Wills, A. A., Sokell, E., Gorczyca, T. W., Feng, X., Wiedenhoeft, M., Canton, S. E., et al. (2002). Importance of spin–orbit interactions for the He 2lnl' states revealed by a novel use of angle-resolved photoelectron spectroscopy. Journal of Physics B: Atomic, Molecular and Optical Physics, 35(15), L367-L374. doi:10.1088/0953-4075/35/15/105.


Cite as: https://hdl.handle.net/11858/00-001M-0000-002D-8A51-9
Abstract
The triplet character of doubly excited 2lnl' resonances close to the He+ (N = 2) ionization threshold has been seen to affect the angular distribution of photoelectrons associated with the He+ (1s) state: a peak has been observed at a photon energy just below the N = 2 threshold when the photoelectrons are detected at 90° with respect to the photon polarization direction. This is forbidden in pure LS-coupling and therefore the observation immediately indicates the presence of triplet configurations due to spin–orbit interactions.

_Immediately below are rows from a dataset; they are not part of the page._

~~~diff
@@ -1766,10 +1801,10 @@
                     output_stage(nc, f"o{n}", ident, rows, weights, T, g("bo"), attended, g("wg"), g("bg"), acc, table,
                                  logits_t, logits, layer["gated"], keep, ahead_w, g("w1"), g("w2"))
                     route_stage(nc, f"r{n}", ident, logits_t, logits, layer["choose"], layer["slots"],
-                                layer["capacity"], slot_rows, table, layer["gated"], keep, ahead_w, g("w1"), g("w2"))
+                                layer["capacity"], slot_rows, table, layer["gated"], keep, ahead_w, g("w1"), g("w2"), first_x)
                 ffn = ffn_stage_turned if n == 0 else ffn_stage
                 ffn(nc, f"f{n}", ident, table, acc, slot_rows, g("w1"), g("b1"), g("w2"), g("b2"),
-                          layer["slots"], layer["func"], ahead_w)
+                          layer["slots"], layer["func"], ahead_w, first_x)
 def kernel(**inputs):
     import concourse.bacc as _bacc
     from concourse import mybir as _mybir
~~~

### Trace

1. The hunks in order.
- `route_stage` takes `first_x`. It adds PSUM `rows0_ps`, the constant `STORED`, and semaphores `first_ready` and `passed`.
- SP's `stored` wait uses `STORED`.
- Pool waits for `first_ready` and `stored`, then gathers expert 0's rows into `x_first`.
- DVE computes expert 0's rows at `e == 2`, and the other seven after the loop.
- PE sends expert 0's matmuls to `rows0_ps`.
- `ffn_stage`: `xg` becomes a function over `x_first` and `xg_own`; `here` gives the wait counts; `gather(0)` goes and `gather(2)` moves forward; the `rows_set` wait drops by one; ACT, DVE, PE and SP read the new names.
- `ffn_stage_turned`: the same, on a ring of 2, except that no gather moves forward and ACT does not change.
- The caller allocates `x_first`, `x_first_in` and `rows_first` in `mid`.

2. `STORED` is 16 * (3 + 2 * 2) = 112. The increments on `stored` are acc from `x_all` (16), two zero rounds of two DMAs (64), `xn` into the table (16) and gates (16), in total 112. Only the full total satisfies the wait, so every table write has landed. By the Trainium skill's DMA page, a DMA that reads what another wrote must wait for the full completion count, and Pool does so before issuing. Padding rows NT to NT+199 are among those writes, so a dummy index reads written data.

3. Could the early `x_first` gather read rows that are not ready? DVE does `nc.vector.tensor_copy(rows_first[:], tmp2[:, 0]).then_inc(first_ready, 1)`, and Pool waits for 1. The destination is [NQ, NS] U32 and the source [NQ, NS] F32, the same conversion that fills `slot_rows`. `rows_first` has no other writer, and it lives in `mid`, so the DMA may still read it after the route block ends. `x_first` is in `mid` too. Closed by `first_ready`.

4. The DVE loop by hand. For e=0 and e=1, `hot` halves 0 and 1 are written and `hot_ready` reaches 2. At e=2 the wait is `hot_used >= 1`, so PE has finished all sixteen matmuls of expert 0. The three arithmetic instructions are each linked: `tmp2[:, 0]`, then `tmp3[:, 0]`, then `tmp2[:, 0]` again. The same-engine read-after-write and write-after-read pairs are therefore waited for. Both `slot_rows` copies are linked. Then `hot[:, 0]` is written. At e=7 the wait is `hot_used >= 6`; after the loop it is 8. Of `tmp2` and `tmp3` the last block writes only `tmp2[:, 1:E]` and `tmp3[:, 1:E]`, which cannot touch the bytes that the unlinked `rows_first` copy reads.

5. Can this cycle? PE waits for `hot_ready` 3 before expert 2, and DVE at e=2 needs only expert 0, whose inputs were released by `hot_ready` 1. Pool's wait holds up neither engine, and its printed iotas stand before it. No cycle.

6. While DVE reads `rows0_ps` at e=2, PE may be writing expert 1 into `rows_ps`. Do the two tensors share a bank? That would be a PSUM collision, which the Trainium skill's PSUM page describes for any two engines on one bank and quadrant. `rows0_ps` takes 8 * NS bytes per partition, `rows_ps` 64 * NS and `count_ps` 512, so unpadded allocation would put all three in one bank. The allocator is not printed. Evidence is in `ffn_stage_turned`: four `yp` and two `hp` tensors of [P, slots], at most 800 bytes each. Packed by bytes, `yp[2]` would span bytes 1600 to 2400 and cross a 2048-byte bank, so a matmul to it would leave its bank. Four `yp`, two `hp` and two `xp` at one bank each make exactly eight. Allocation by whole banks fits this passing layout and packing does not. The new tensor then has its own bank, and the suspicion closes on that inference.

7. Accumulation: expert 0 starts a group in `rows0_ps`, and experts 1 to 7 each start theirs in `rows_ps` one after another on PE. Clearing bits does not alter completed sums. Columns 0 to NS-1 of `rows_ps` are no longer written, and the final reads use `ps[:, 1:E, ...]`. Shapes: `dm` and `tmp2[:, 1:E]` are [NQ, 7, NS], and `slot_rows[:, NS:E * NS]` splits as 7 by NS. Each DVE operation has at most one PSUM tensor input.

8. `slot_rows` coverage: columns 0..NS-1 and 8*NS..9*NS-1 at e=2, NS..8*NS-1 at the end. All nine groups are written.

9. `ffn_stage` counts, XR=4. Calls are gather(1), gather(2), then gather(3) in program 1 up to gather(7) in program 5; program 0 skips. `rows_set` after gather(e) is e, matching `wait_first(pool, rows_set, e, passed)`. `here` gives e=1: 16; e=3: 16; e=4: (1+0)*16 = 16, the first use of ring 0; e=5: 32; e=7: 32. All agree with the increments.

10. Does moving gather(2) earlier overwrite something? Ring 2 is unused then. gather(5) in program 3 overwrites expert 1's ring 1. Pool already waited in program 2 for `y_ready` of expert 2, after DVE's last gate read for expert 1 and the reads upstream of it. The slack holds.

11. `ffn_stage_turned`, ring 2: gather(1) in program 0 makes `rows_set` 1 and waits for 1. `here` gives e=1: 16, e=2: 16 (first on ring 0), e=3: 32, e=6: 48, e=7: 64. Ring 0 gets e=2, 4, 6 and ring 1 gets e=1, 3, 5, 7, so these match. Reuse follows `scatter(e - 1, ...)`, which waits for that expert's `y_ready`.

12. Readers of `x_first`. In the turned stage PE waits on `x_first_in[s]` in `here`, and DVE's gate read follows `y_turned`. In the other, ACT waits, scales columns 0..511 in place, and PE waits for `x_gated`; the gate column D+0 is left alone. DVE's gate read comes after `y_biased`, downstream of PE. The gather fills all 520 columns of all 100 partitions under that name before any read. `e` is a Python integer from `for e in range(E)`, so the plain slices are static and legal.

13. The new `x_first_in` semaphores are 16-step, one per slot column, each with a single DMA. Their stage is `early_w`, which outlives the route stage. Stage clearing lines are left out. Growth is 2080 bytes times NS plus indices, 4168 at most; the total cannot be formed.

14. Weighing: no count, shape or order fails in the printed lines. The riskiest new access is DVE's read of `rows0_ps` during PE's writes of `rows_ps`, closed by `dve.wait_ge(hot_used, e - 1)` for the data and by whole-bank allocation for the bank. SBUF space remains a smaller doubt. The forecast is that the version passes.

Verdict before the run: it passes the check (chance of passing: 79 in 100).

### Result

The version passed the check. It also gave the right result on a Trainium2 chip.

Such weak interaction effects are usually overwhelmed by LS-allowed processes, particularly in such a low-Z atom, but the choice of observation angle in this case desensitizes the measurements to the dominant ionization processes. The results have been reproduced by R-matrix MQDT calculations which also indicate that all seven relativistically allowed Rydberg series are present.